Prerequisites: CHE 230 and MATH 222. Introduction to basic concepts of transport phenomena as applied to biological systems. Topics include the structure and composition of the human body, the properties of the blood and its flow in the cardiovascular system, and the body as a heat source and as a series of compartments involved in the mass transfer of materials (such as those in the kidneys and lungs). Students learn to analyze solute transport in biological systems and apply it to the design of biomedical devices.
CHE 444. Introduction to Polymer Engineering. 3 credits, 3 contact hours (3;0;0).
Prerequisites: CHE 370. Introduction to the basic concepts of polymer engineering. Topics covered include rheology, heat transfer, and kinetics of polymerization reactors.
CHE 460. Separation Processes II. 3 credits, 3 contact hours (3;0;0).
Prerequisites: CHE 360. This second course in separations examines non-traditional methods and technologies such as fixed-bed processes, membranes, crystallization, and mechanical separations.
CHE 472. Process and Plant Design. 4 credits, 4 contact hours (4;0;0).
Prerequisites: CHE 349, CHE 365, CHE 375, IE 492; co-requisite: CHE 460. A capstone course in the chemical engineering program. This class is divided into three- or four-person groups. Each group must complete an open-ended process design problem, including equipment specification and economics.
CHE 473. Mathematical Methods in Chemical Engineering. 3 credits, 3 contact hours (3;0;0).
CHE 476. Introduction to Biochemical Engineering. 3 credits, 3 contact hours (3;0;0).
Prerequisites: CHEM 245, CHE 349. Corequisite: CHE 349. The application of chemical engineering to biochemical processes. Topics include enzyme reactions, dynamics of microbial populations, fermentation equipment, bioreactor design, and sterilization.
CHE 489. Process Dynamics and Control. 3 credits, 4 contact hours (4;0;0).
Prerequisites: CHE 349, CHE 365. This course is an introduction to chemical process dynamics and control. Topics include analysis of the dynamics of open-loop systems, the design of control systems, and the dynamics of closed-loop systems. Control techniques and methodologies, used by practicing chemical engineers, are emphasized.
CHE 490. Special Topics in Chemical Engineering. 3 credits, 3 contact hours (3;0;0).
Prerequisites: CHE 349, CHE 360. Topics of current interest in chemical engineering, such as supercritical fluid extraction, combustion research, environmental problems, biotechnology, technologies in hazardous and toxic substance management, etc. AS interests develop, other topics will be considered.
CHE 491. Research and Independent Study I. 3 credits, 3 contact hours (0;0;3).
Restriction: senior standing in chemical engineering, agreement of a department faculty advisor, and approval of the associate chairperson for undergraduate studies. Normally a GPA greater than 3.0 is required to participate in the course. Provides the student with an opportunity to work on a research project under the individual guidance of a member of the department. A written report is required for course completion.

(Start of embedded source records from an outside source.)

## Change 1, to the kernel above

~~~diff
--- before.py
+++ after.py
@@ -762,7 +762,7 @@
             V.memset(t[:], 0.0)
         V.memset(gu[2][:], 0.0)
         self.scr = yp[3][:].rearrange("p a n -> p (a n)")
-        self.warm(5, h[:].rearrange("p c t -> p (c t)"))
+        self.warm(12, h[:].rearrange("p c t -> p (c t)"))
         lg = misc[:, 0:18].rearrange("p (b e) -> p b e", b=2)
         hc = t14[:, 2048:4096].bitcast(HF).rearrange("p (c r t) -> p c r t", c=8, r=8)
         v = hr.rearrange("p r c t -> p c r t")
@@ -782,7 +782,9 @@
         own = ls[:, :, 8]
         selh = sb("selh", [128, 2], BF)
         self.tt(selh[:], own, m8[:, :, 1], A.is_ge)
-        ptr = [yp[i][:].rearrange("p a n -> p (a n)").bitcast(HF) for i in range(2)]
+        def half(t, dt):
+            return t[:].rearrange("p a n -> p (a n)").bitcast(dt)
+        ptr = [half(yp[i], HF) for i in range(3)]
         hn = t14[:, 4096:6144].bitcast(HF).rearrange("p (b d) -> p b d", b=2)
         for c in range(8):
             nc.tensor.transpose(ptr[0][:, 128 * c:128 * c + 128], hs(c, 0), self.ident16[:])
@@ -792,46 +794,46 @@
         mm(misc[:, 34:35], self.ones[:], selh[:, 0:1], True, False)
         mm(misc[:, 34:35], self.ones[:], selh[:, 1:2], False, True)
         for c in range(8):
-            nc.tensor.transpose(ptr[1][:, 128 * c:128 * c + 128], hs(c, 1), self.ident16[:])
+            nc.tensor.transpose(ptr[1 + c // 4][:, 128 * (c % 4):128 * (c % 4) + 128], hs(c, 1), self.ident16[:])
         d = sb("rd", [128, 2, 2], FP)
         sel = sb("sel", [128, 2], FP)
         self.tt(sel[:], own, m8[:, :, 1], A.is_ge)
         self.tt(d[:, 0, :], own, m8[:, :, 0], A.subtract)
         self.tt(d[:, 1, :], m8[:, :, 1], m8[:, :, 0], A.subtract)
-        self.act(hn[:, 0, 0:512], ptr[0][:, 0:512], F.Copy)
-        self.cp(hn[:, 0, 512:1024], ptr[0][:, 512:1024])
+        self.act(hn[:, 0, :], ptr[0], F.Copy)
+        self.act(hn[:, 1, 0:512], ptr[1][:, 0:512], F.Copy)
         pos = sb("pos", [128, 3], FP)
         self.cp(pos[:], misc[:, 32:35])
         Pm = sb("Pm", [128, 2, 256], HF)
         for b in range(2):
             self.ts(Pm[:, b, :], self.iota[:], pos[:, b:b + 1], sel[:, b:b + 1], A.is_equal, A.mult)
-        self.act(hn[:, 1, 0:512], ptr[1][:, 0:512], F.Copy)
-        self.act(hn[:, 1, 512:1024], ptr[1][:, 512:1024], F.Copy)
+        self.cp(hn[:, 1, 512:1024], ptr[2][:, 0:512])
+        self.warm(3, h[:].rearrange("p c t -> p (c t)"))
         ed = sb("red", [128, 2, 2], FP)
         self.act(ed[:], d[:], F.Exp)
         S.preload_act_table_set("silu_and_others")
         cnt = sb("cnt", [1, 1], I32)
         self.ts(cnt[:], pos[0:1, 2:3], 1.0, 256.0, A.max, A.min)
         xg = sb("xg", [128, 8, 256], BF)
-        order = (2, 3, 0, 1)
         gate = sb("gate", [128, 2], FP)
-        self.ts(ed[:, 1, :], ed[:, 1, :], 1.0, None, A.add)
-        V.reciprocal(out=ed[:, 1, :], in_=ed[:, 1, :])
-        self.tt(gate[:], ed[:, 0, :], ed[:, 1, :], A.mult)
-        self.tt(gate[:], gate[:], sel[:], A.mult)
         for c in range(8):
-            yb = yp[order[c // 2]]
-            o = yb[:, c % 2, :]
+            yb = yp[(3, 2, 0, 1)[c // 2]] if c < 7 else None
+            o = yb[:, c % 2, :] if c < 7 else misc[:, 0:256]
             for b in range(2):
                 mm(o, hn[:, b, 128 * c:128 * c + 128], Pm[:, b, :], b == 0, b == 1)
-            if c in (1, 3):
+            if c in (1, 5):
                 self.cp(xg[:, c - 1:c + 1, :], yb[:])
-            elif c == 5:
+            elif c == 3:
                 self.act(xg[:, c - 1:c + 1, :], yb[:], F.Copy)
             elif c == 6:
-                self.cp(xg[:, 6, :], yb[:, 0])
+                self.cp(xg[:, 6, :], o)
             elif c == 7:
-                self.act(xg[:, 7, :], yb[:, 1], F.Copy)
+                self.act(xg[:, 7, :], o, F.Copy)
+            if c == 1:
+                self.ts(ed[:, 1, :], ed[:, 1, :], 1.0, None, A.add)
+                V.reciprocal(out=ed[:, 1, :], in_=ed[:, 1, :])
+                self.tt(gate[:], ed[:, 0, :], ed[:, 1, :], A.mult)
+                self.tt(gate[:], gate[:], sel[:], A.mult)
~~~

CHE 492. Research and Independent Study II. 3 credits, 3 contact hours (0;0;3).
CHE 495. Chemical Engineering Lab I. 2 credits, 5 contact hours (0;5;0).
Prerequisites: CHE 370, ENG 352, MATH 225
In this first course in chemical engineering capstone laboratory, experiments are conducted in the areas of fluid mechanics and heat transfer. Bench and pilot-scale equipment is used. Oral and written reports are prepared by the students.
CHE 496. Chemical Engineering Laboratory II. 3 credits, 6 contact hours (0;6;0).
Prerequisites: CHE 349, CHE 360, CHE 495, CHEM 339, MATH 225; co-requisites: CHE 460, CHE 489. In this second course in chemical engineering capstone laboratory, experiments are conducted in the areas of mass transfer, separations, reaction engineering, and process dynamics and control. Bench and pilot-scale equipment is used. Oral and written reports are prepared by the students.